Press on the four-day

Speaking to 702 TV, Mponeng Seshea, co-founder of Imizizi, a human resources management company, said the four-day work week is only suitable for certain industries that can maintain the same level of productivity even with one less day.

Despite the office’s conservative management style, regulatory hoops and the possibility of lower wages, Seshi said a four-day work week is possible, but not for everyone.

With the rise of hybrid work after COVID-19, the debate about remote work, reduced working hours and flexible workplace management has moved from an international trend to a domestic reality.

South Africans are demanding more from their jobs with alternative working conditions, with some employers reporting that their employees are more productive and less stressed.

Seshi said the four-day work week currently works best for information technology jobs that don’t require a lot of interpersonal communication. Mainstream positions such as police officers or hospital staff may not have the luxury of a four-day work week option.

This was reported by Professor Dieter von Fintel from the Faculty of Economics of Stellenbosch University IOL that many workplaces in South Africa are characterized by time on task and require workers to be present even at non-productive times.

Von Dieter added that the majority of South Africans work in unskilled and semi-skilled occupations that are time-consuming and cannot be optimized to fit into four days. This type of work, which can be modified to fit into a four-day work week, is mostly done by highly educated people, who are a minority in our workforce.

“I don’t think we’re ready for that. Because we have such a high unemployment rate, a shorter work week could mean employers hire more workers for fewer hours,” Von Dieter said.

However, Sechea argued that changing the work week could stimulate employment if the person taking the day off is replaced by someone who works flexibly or on condition to bridge the productivity gap of one less day.

If you think about a production line that has to produce 30 units a day with a certain number of people. If you reduce the number of people per day, but still have to meet the same production – you can attract new people, she said.

Seshi said that a four-day work week would only be optimal for environments where the person in charge is not a micromanager who needs to see their employees every day at work. So far, it largely depends on the responsibility between the employer and the employee.

For this to work, there has to be trust in the team so the employer can have peace of mind knowing that tasks are being completed on time, Ceshea said.

Legal obstacles

For the four-day work week to become a reality for more than just a select group, South African labor laws need to be amended. The shortened week could apply to white-collar workers earning more than R224,000 a year, said Abigail Butcher, associate in Cliffe Dekker Hofmeyr’s employment law practice.

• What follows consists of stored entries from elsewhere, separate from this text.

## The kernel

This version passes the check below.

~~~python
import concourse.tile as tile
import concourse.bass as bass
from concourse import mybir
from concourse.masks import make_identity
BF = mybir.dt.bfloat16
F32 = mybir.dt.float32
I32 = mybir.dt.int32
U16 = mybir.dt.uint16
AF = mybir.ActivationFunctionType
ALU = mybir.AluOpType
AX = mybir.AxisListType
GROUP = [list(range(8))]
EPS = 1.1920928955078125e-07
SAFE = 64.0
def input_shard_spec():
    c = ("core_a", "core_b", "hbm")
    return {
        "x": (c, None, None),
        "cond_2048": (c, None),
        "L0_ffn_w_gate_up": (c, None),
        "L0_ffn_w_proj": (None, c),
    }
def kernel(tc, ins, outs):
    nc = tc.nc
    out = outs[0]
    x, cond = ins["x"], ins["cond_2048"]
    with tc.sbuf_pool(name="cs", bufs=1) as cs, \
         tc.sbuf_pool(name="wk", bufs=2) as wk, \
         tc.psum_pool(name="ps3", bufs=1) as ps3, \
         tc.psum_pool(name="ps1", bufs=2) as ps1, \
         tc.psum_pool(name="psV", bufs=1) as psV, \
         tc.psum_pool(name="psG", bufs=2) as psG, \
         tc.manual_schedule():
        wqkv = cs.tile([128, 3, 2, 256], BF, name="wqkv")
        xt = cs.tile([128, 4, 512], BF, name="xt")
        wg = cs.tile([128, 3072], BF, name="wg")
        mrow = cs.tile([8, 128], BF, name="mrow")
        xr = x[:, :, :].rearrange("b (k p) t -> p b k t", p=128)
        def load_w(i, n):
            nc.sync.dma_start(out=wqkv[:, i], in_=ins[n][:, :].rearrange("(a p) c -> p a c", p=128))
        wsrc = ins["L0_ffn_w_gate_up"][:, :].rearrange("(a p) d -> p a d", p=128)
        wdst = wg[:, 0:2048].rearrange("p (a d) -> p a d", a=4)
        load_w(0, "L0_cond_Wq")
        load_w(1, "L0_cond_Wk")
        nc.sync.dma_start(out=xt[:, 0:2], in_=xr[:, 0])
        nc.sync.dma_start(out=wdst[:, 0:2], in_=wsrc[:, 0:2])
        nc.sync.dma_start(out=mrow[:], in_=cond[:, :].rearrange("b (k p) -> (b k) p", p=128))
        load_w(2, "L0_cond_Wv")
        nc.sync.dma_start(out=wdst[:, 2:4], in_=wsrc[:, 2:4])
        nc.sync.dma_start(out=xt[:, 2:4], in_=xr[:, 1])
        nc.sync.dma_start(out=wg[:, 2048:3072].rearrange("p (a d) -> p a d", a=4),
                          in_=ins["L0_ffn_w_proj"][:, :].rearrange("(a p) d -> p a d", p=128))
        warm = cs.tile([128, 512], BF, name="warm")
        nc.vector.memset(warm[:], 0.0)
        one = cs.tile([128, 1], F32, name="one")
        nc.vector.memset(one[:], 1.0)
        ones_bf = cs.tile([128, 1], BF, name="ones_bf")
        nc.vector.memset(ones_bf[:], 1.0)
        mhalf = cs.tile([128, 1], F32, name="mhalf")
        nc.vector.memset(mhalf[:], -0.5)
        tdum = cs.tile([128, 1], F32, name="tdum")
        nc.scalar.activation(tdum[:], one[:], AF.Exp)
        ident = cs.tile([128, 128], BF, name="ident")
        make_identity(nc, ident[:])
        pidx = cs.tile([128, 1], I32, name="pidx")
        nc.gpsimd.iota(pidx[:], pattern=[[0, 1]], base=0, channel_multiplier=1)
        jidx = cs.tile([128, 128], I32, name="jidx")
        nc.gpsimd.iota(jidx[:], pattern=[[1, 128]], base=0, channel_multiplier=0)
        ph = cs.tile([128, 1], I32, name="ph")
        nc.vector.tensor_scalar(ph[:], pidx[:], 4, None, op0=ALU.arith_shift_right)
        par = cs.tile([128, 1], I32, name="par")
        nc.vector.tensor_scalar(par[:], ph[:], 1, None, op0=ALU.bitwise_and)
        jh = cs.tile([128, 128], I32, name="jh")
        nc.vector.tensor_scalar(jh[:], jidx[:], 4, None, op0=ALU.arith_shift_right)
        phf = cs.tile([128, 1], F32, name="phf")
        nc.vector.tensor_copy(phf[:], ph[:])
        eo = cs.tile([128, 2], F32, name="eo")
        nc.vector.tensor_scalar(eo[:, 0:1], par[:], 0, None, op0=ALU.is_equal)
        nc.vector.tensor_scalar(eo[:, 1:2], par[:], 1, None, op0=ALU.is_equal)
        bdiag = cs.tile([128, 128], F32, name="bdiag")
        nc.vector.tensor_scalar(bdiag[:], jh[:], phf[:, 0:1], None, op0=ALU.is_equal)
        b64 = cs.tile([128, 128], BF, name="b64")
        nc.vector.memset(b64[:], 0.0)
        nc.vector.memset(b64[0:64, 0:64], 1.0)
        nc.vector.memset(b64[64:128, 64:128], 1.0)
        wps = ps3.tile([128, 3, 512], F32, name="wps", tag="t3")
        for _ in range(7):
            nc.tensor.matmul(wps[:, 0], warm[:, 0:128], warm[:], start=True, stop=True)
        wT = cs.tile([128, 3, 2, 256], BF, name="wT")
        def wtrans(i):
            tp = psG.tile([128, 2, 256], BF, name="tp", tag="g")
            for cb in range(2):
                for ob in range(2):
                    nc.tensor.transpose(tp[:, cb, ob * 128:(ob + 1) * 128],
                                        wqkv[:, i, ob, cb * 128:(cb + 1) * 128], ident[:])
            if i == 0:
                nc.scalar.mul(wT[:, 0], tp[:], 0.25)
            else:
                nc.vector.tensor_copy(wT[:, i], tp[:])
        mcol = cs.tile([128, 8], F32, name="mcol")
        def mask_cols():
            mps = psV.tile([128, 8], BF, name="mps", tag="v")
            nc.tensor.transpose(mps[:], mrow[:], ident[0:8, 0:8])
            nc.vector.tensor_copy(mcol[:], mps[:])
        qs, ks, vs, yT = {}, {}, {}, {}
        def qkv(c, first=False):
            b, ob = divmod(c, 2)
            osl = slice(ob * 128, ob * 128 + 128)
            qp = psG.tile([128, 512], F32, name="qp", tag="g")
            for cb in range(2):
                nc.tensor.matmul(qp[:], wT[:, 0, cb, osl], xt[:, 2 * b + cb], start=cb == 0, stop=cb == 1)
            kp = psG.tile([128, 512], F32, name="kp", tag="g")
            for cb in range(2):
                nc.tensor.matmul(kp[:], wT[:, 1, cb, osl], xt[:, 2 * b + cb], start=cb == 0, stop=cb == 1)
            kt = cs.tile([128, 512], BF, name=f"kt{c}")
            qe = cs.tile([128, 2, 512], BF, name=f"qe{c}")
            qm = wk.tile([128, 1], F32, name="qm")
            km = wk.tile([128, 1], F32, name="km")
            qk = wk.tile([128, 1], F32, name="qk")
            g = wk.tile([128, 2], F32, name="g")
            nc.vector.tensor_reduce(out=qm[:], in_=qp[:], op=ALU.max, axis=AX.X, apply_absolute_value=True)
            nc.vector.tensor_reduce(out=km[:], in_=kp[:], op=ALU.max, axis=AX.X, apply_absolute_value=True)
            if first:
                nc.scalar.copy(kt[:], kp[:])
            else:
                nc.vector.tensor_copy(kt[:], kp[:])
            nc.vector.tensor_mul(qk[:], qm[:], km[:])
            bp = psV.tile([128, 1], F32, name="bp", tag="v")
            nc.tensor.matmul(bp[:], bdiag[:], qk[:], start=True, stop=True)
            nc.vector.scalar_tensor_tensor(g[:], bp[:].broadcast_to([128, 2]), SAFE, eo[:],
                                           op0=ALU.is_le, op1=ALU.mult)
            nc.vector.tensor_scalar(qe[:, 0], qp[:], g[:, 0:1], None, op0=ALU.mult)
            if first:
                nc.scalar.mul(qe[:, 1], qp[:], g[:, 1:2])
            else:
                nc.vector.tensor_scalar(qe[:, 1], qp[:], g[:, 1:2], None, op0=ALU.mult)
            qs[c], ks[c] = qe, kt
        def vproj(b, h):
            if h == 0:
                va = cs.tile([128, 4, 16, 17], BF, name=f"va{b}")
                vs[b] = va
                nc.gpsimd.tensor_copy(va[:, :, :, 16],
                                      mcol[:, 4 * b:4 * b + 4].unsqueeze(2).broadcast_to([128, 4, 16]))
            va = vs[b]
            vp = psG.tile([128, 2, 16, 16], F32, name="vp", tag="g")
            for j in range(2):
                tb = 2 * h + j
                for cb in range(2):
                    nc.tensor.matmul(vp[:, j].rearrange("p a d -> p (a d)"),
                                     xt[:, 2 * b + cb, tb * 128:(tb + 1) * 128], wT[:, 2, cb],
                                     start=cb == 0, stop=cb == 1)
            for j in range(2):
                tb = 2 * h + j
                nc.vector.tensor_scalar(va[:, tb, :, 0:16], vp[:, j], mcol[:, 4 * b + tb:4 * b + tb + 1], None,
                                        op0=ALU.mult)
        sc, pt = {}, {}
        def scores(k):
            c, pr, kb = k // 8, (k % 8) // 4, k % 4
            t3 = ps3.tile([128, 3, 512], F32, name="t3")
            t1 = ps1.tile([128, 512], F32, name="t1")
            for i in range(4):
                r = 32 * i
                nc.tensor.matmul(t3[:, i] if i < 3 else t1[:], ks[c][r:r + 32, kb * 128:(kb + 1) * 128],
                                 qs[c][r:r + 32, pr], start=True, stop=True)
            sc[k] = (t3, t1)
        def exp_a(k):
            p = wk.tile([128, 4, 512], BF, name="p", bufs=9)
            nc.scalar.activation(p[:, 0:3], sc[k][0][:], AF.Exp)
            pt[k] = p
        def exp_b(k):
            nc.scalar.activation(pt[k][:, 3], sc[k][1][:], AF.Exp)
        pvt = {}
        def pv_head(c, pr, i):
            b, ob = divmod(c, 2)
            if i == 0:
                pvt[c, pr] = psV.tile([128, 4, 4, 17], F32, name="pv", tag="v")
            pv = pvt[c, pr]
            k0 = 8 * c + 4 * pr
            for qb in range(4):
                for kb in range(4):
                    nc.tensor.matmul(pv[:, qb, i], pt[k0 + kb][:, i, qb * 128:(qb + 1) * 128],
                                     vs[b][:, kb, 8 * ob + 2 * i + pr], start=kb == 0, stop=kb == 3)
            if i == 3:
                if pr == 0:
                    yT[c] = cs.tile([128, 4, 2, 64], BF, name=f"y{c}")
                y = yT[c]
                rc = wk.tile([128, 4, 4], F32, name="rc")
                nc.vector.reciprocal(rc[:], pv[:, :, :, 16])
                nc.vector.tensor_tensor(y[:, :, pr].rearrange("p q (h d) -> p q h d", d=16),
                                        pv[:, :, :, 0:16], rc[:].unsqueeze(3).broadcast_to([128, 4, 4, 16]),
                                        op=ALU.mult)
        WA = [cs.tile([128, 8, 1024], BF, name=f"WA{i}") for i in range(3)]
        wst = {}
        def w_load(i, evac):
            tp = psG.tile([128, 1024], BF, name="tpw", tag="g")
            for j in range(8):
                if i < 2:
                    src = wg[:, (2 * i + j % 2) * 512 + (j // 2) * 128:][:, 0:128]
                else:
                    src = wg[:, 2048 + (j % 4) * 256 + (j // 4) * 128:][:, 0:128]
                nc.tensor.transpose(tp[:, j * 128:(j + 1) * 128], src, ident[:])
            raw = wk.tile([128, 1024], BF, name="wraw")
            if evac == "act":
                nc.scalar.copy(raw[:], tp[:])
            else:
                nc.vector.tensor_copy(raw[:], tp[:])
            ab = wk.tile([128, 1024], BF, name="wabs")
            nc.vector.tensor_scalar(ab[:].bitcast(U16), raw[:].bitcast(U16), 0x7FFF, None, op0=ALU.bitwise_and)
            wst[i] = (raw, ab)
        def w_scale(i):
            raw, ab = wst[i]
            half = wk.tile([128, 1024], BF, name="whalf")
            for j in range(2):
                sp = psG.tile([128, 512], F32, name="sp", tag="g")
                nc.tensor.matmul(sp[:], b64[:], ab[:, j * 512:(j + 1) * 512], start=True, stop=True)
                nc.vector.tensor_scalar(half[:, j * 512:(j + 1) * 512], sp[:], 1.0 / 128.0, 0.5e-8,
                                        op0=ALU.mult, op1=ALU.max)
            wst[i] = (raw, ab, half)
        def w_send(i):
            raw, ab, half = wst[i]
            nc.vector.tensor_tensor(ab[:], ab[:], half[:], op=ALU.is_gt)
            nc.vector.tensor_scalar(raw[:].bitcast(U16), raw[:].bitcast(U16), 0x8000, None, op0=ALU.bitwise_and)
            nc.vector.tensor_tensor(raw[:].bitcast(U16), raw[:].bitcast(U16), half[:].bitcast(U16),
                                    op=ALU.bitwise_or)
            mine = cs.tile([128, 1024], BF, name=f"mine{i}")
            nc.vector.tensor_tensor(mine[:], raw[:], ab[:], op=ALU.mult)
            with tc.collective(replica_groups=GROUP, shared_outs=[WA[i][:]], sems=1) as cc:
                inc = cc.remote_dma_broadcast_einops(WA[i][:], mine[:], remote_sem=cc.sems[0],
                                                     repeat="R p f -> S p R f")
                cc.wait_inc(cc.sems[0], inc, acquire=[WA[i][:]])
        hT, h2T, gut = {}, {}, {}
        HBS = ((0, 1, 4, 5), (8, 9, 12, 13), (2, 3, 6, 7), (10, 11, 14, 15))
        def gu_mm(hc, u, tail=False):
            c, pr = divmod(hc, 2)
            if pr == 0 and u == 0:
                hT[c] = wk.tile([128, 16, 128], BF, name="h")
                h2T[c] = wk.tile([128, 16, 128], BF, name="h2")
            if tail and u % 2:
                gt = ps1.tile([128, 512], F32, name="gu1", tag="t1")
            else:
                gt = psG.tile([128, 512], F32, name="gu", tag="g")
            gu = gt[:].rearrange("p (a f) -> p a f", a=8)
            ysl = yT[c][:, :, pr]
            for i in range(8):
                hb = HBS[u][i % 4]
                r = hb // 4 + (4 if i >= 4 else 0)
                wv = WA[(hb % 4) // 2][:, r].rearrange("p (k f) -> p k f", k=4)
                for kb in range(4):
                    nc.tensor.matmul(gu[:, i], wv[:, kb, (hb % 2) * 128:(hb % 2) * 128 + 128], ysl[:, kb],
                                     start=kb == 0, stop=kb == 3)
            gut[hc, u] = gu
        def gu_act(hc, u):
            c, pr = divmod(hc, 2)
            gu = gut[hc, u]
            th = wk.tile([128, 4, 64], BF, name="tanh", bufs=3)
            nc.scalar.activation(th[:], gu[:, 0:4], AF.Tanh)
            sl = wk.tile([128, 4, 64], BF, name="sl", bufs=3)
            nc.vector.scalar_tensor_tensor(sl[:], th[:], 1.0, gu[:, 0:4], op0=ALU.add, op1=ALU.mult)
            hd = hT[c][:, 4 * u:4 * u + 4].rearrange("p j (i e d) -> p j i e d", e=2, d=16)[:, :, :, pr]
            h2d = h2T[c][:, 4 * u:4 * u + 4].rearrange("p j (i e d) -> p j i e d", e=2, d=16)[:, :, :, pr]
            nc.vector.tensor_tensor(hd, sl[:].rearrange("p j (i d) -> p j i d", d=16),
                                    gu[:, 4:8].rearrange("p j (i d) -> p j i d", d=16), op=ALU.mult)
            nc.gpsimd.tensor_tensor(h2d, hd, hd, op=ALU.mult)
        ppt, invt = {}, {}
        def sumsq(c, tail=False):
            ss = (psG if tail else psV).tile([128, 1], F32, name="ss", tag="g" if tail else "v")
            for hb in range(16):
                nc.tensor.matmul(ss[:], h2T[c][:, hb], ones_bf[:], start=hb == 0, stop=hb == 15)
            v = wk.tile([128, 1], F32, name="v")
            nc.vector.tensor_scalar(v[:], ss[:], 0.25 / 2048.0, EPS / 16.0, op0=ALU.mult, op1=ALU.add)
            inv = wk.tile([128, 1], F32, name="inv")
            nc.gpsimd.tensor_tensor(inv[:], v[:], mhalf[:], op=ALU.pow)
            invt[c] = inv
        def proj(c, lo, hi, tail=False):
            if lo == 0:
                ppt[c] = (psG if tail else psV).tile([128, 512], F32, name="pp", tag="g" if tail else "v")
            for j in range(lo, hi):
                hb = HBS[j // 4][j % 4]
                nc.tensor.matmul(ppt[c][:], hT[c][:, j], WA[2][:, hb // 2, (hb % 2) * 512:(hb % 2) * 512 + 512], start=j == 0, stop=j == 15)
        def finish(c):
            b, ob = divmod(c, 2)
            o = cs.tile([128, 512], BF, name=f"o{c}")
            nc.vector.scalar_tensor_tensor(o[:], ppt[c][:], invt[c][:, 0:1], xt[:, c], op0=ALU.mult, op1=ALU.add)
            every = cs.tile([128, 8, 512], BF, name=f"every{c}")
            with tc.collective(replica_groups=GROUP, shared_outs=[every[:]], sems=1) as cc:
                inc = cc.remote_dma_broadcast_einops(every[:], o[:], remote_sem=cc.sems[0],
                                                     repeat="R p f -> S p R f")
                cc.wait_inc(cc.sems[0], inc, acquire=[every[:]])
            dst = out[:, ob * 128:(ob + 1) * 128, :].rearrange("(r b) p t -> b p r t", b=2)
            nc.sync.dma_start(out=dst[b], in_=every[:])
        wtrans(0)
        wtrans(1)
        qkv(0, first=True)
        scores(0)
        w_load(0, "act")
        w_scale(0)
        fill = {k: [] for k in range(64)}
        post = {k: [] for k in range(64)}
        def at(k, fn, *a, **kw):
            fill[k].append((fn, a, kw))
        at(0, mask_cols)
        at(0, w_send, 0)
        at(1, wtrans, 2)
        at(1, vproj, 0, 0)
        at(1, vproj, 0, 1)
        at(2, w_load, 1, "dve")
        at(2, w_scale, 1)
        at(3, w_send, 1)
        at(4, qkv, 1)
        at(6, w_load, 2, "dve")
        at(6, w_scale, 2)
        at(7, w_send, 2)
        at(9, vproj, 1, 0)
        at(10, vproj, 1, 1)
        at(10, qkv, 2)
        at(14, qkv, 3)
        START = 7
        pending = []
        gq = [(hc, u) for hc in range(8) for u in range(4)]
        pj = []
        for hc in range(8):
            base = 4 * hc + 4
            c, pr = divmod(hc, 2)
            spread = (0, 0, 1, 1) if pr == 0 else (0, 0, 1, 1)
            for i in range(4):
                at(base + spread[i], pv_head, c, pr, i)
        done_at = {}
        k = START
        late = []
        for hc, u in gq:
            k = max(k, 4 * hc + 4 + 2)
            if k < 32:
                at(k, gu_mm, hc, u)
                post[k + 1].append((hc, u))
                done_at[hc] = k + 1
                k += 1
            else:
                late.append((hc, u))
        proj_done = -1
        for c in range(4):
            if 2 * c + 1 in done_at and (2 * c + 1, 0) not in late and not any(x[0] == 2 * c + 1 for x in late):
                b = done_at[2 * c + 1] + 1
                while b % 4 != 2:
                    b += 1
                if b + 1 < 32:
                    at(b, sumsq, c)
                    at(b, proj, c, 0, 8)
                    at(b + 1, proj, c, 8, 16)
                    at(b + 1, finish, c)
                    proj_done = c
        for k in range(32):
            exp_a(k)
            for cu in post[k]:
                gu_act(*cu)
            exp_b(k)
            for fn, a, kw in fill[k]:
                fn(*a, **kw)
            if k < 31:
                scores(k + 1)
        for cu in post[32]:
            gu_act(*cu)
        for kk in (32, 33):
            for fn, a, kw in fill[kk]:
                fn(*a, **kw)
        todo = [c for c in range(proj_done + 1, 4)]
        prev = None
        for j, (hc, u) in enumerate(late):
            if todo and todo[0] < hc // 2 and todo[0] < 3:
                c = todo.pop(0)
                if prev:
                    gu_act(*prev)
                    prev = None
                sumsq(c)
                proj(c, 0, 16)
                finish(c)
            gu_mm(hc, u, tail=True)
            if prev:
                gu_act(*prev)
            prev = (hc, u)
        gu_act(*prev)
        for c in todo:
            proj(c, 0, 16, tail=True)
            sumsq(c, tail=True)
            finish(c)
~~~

White-collar workers earning above the threshold are not bound by the working time rules in the Basic Conditions of Employment Act (BCEA). These white-collar workers are also likely to work in an office environment and have flexibility when it comes to their schedules, Butcher said.

Under the BCEA, the working hours of employees earning less than the ministerial threshold of 224,080 rand and in certain sectors are governed by a sectoral definition. Companies can also enter into collective bargaining agreements with unions that regulate working hours, Myasnik said.

She said that in order for there to be significant changes sufficient to introduce a four-day work week, that legislation would need to be amended.

The trial continues

The UK is currently running the largest four-day workweek in partnership with researchers from Cambridge University, Boston College and Oxford University. Since launching in June, the pilot, which will run until the end of the year, has involved 3,300 workers from 70 companies.

During the program, workers receive 100% of their wages for working only 80% of their normal week. Performance, however, must be maintained at 100%.